E se ainda restam dúvidas, seguimos com exemplos práticos: fazer psicoterapia é a tentativa de que aquele ser racional e pragmático possa encontrar e identificar melhor seus sentimentos e intuições e saber expressá-los e segui-los, preservando assim as suas relações mais próximas. Ou ainda, que aquela pessoa emotiva e em ebulição, acalme seus tormentos e equilibre seus potenciais do intelecto e da ação. É a possibilidade de sentir-se bem estando a sós consigo mesmo para aquele que só encontra satisfação no contato com o mundo externo. Ainda poderia seguir com vários casos, mas posso dar um respiro pra explicar antes o porquê é tão difícil alcançar isso isoladamente, já que o conteúdo a ser trabalhado é, antes de mais nada, coletivo.

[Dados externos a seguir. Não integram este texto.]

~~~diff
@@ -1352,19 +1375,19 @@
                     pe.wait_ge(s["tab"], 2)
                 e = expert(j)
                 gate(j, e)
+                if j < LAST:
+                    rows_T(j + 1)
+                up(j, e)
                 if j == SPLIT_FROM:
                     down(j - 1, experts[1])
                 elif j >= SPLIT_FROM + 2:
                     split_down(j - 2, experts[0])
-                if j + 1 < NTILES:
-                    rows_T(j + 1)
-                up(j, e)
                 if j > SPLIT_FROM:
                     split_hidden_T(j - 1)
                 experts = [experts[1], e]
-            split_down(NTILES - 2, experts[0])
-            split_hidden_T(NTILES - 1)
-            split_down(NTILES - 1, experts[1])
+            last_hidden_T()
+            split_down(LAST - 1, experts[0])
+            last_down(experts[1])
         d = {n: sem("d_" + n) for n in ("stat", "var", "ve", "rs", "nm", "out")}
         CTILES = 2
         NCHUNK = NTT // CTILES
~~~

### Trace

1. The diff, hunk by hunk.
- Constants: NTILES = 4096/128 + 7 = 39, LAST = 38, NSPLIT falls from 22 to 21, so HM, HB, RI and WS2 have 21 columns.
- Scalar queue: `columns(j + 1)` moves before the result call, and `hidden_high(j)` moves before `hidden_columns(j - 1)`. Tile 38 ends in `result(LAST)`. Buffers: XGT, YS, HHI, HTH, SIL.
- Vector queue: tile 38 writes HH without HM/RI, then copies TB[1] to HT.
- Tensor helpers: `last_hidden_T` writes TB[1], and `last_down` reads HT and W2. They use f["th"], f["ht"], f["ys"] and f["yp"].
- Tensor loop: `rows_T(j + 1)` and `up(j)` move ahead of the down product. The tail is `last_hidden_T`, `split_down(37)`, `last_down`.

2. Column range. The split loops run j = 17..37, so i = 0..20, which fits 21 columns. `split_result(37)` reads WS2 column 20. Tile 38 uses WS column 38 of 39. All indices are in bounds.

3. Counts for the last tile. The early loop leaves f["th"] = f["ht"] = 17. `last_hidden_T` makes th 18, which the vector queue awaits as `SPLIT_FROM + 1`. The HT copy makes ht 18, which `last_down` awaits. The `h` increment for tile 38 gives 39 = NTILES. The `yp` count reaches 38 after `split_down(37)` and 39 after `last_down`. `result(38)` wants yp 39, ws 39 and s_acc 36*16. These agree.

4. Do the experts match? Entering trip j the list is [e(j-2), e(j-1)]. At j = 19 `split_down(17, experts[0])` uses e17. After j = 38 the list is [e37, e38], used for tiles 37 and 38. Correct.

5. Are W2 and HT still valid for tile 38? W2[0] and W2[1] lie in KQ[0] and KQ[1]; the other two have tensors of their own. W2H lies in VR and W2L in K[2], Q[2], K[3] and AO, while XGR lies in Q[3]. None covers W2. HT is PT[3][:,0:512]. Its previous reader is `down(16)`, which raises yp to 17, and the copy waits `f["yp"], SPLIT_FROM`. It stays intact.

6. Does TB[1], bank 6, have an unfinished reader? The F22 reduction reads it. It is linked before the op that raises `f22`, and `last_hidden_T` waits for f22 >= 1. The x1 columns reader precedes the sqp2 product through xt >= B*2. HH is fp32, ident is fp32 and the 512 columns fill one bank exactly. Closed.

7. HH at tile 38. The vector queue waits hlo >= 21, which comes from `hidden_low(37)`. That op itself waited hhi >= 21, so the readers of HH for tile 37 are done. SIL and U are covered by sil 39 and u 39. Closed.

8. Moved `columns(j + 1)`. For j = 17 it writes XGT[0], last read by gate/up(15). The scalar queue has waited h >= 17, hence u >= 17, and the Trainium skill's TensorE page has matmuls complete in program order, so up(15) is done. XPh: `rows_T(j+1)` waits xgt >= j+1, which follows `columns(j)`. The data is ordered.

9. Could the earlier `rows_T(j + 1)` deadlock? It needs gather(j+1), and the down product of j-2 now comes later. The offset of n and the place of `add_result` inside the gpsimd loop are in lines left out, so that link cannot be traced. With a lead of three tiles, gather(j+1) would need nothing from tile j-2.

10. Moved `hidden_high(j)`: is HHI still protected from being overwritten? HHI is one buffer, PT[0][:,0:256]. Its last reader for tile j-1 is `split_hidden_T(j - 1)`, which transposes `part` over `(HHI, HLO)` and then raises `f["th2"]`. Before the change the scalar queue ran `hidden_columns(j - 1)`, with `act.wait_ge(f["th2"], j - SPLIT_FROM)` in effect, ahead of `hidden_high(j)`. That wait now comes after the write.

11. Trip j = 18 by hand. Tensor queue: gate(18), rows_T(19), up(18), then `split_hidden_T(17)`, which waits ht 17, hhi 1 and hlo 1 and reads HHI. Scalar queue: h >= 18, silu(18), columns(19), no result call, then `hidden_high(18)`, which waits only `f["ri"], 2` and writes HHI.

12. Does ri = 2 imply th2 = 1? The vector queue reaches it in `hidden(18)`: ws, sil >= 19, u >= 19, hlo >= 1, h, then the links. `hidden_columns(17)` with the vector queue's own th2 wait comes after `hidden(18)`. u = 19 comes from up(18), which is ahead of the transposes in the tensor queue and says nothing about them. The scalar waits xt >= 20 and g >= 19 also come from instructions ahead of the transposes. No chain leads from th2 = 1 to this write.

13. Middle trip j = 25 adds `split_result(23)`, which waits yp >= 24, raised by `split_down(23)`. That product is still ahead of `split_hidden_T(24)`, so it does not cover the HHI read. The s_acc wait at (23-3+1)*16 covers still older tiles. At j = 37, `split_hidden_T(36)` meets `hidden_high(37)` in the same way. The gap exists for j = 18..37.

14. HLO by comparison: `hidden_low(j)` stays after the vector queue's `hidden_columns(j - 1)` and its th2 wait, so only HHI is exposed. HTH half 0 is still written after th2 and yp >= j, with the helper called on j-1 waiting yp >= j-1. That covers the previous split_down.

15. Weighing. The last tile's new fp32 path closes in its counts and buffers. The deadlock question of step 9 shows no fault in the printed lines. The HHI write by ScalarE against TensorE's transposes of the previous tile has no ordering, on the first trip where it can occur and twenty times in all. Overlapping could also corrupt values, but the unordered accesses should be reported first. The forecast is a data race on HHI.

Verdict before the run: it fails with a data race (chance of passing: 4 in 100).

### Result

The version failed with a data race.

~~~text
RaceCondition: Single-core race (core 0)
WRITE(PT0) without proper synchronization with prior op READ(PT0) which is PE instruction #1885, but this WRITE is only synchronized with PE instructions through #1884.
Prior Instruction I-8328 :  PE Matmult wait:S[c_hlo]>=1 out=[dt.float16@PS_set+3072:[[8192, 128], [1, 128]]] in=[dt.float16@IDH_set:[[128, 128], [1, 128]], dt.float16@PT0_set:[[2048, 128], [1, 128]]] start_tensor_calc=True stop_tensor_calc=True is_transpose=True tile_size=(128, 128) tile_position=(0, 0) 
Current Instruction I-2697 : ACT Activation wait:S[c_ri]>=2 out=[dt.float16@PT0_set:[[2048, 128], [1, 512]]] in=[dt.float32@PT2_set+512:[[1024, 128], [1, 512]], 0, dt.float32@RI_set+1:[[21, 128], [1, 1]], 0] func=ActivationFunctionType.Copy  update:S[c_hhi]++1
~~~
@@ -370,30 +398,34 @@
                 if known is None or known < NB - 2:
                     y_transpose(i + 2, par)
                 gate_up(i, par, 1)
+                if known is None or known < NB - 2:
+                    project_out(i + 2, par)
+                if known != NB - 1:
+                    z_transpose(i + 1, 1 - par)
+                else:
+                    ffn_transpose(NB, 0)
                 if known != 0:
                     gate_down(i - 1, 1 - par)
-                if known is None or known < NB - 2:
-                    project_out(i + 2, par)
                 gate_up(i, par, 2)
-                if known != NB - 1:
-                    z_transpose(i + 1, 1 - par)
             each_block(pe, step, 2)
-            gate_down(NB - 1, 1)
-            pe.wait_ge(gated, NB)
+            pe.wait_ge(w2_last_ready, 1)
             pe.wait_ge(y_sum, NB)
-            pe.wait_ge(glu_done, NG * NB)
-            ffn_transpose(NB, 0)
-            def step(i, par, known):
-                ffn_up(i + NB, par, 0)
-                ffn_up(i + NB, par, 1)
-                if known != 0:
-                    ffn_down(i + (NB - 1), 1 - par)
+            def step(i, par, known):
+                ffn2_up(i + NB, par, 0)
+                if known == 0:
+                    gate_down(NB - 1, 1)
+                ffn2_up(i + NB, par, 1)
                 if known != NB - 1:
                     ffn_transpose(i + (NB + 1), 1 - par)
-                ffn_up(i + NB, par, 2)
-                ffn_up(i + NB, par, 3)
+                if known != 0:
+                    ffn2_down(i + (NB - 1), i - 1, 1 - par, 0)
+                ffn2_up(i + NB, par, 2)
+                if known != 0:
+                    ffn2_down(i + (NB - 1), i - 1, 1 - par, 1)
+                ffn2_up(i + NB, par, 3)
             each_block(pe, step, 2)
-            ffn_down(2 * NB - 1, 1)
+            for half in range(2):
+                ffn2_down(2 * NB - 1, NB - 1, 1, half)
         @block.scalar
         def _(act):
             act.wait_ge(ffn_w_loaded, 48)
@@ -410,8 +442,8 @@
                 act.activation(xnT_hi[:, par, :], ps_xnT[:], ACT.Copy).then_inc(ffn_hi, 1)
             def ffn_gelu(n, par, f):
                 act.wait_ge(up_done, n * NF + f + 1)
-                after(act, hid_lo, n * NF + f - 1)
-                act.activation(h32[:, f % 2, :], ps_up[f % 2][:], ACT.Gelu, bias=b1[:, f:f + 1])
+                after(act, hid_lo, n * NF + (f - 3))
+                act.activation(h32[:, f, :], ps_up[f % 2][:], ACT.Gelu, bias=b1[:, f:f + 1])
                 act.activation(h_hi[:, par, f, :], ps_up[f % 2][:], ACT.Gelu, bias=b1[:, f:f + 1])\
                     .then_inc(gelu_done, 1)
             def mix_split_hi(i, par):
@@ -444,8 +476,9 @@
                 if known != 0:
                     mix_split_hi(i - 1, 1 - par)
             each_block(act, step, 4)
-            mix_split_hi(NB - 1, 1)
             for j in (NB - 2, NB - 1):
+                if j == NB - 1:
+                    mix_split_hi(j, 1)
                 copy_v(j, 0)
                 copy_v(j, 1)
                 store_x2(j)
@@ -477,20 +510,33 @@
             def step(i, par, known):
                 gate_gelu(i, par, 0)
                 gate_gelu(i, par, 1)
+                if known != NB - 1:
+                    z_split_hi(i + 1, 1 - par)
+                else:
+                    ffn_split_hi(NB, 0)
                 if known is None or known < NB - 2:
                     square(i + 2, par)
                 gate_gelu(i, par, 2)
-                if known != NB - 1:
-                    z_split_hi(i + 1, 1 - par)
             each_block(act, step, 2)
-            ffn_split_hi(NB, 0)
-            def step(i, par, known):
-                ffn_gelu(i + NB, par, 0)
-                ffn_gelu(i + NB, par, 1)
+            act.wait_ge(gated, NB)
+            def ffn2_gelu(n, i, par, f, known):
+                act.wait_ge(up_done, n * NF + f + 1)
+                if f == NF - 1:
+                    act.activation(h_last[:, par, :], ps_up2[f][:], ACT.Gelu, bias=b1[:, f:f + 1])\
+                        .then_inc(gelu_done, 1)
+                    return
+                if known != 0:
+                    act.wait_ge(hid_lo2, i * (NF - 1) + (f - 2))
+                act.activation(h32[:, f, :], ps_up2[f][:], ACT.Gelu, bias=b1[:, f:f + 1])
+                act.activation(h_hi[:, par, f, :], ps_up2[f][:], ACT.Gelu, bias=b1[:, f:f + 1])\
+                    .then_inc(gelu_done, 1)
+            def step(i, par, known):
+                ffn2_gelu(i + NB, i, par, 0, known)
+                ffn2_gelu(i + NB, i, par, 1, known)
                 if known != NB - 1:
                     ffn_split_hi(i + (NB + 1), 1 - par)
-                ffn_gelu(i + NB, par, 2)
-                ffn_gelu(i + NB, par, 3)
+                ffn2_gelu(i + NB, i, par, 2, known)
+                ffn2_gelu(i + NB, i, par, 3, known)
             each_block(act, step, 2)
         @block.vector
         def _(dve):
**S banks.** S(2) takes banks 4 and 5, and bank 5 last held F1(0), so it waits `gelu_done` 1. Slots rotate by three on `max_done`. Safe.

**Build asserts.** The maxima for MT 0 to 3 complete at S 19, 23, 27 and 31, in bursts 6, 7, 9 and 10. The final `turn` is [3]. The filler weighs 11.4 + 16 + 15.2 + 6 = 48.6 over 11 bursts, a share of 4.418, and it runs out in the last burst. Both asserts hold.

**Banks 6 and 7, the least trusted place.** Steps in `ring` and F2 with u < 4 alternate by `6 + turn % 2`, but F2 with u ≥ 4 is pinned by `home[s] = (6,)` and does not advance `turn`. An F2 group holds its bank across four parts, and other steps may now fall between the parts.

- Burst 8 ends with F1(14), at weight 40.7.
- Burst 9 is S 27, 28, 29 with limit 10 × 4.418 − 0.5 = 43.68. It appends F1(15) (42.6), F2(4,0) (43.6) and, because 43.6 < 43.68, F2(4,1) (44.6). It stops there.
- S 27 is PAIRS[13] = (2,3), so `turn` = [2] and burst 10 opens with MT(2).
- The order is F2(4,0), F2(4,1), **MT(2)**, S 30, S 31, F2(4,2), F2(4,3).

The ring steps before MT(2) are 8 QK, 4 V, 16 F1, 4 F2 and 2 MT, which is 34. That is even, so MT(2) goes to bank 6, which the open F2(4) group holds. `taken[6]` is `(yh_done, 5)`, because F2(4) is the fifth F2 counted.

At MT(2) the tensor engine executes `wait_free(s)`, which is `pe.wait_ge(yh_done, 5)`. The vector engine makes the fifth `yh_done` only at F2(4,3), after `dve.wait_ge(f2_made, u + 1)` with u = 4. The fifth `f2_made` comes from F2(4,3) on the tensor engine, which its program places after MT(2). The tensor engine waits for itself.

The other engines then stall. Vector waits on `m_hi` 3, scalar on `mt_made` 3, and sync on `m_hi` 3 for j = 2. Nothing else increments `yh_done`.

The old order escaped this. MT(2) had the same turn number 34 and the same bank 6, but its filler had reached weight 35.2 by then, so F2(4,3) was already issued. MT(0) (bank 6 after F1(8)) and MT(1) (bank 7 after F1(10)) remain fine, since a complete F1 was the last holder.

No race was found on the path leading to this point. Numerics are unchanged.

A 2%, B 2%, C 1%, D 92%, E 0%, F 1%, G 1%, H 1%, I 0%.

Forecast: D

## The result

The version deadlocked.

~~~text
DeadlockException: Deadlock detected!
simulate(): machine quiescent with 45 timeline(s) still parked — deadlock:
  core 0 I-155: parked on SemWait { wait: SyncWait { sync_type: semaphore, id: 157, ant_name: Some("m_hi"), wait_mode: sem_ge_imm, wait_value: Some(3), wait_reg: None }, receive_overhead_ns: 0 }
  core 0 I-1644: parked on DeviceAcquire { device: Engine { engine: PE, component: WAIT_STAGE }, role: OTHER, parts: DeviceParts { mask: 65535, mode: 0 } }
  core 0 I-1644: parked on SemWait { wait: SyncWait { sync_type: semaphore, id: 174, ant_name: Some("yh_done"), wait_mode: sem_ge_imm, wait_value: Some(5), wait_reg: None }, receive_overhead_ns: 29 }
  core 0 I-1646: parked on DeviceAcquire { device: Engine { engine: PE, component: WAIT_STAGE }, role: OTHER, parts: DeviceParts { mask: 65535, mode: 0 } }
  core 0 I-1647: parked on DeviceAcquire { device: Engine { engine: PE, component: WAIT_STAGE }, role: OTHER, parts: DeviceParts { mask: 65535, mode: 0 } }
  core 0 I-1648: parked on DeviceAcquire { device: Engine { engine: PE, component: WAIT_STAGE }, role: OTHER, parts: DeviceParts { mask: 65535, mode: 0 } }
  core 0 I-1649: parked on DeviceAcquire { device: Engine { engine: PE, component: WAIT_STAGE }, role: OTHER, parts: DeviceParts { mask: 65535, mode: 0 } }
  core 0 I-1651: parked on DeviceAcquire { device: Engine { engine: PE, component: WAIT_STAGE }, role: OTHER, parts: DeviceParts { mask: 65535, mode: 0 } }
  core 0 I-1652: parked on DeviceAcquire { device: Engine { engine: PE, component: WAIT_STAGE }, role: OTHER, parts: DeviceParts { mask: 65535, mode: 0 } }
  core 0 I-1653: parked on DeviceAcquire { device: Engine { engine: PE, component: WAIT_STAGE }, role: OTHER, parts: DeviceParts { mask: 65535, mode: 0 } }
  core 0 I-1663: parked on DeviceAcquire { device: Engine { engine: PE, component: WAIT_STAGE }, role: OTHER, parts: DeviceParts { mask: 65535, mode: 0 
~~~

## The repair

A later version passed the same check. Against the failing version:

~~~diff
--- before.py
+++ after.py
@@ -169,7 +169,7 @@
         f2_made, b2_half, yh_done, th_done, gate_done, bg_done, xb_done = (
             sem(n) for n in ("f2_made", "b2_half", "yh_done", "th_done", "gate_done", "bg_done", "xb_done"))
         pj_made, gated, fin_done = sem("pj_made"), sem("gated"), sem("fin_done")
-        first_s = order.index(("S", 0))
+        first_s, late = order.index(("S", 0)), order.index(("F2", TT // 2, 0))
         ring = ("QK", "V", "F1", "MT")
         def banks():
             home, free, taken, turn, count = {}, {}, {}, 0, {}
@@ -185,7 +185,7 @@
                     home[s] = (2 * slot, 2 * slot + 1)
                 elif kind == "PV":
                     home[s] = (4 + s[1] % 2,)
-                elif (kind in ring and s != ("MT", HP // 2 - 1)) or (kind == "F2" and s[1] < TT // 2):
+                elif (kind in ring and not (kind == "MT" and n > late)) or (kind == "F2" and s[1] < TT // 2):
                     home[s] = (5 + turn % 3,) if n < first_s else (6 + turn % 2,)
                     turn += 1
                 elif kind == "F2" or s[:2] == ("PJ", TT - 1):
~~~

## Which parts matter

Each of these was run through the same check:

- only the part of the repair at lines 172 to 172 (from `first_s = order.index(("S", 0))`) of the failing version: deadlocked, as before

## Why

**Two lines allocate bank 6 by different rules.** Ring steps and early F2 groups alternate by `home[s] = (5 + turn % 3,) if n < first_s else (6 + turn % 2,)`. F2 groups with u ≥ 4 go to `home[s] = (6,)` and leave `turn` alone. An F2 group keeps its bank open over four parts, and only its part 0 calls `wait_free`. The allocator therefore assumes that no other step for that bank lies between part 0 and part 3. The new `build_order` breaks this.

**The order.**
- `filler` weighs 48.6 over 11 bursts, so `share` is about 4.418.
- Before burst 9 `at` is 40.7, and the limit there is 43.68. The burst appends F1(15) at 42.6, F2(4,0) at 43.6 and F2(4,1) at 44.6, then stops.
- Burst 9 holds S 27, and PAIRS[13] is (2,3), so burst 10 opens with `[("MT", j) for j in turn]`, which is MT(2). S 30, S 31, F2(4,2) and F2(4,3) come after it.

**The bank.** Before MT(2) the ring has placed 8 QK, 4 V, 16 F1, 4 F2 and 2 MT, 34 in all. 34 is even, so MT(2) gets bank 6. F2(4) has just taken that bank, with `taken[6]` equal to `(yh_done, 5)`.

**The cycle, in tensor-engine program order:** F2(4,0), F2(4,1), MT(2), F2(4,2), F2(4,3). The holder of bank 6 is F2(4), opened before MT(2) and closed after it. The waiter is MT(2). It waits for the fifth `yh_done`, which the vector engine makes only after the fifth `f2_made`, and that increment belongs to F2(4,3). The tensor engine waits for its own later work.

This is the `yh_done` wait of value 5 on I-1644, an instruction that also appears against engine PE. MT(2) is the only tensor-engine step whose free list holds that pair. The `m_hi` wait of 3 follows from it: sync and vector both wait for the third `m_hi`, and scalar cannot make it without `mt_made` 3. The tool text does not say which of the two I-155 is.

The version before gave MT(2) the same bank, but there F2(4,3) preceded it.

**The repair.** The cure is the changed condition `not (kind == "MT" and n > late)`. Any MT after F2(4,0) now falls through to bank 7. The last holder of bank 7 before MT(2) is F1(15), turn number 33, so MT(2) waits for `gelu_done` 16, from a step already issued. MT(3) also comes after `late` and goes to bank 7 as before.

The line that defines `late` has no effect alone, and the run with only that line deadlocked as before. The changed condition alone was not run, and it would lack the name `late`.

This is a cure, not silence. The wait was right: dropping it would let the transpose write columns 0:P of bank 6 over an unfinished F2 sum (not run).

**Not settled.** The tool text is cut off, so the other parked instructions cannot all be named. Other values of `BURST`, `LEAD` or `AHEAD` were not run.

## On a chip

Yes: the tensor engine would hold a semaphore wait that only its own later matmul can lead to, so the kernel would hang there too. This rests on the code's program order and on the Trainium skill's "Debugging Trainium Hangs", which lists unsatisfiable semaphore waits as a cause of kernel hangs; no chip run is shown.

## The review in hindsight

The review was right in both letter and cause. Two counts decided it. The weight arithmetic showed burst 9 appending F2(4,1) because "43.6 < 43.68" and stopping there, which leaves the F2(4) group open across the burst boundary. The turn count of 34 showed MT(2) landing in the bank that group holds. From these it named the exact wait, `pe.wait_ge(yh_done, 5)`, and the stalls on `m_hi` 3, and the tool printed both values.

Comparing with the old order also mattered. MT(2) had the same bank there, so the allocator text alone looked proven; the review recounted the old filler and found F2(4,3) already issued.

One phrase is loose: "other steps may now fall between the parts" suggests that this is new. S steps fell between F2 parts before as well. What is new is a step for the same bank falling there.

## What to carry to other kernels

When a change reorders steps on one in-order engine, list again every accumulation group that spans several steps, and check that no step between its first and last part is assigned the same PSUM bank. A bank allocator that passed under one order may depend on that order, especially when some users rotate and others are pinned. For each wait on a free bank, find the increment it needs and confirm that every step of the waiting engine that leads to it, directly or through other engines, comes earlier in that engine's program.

Esta finalidade existencial tão básica de integrar opostos depende muito de como lidamos com nossos conflitos, inadaptações, relacionamentos de casal, dificuldades familiares, de sentido de vida, dúvidas. Tais dificuldades são coletivas e milenares, quer dizer, são arquetípicas. Logo, são eixos fundamentais ao redor dos quais nossa espécie vem se debatendo e/ou se aprofundando coletivamente. Como herdeiros destes dilemas existenciais, transitamos em relações humanas disfuncionais e, em alguns casos mais graves, chegamos ao ponto da doença, não apenas de ordem psíquicas mas também de ordem fisiológica. Nos dias atuais, já se torna cada vez mais difícil aplicar soluções pré-moldadas e os tais “eixos” precisam ser bem resolvidos num nível subjetivo (interno) para depois alcançar expressão no mundo.

Dessa forma, para estas doenças da alma, obviamente, as medicações que tratam o corpo não são suficientes. A prática “normalizadora” das instituições religiosas e médicas vem nos enquadrando desde a Idade Média, muitas vezes desconsiderando nossos comportamentos como adaptações às mudanças culturais e sociais. Isto é, as indicações para diagnosticar e chegar a medicar alguém, poucas vezes têm em conta o caráter determinante das condições socioeconômicas e da psique coletiva. O que se busca é silenciar o sintoma.

Dito isso, quero lembrar que a Psicologia Analítica vem para promover o encontro entre as expressões e as necessidades da psique. Guiados por Jung, recordamos que não se trata apenas de saber como domar e subjugar a psique; é preciso que saibamos um mínimo sobre o desenvolvimento da alma ou das suas funções para que em um nível cultural mais completo o desenvolvimento possa substituir a dominação.

Quando passamos a ver o cliente como portador de uma mensagem, que pode inclusive ser coletiva, a doença nesse caso pode ser, no máximo, o sofrimento que a todos atormenta.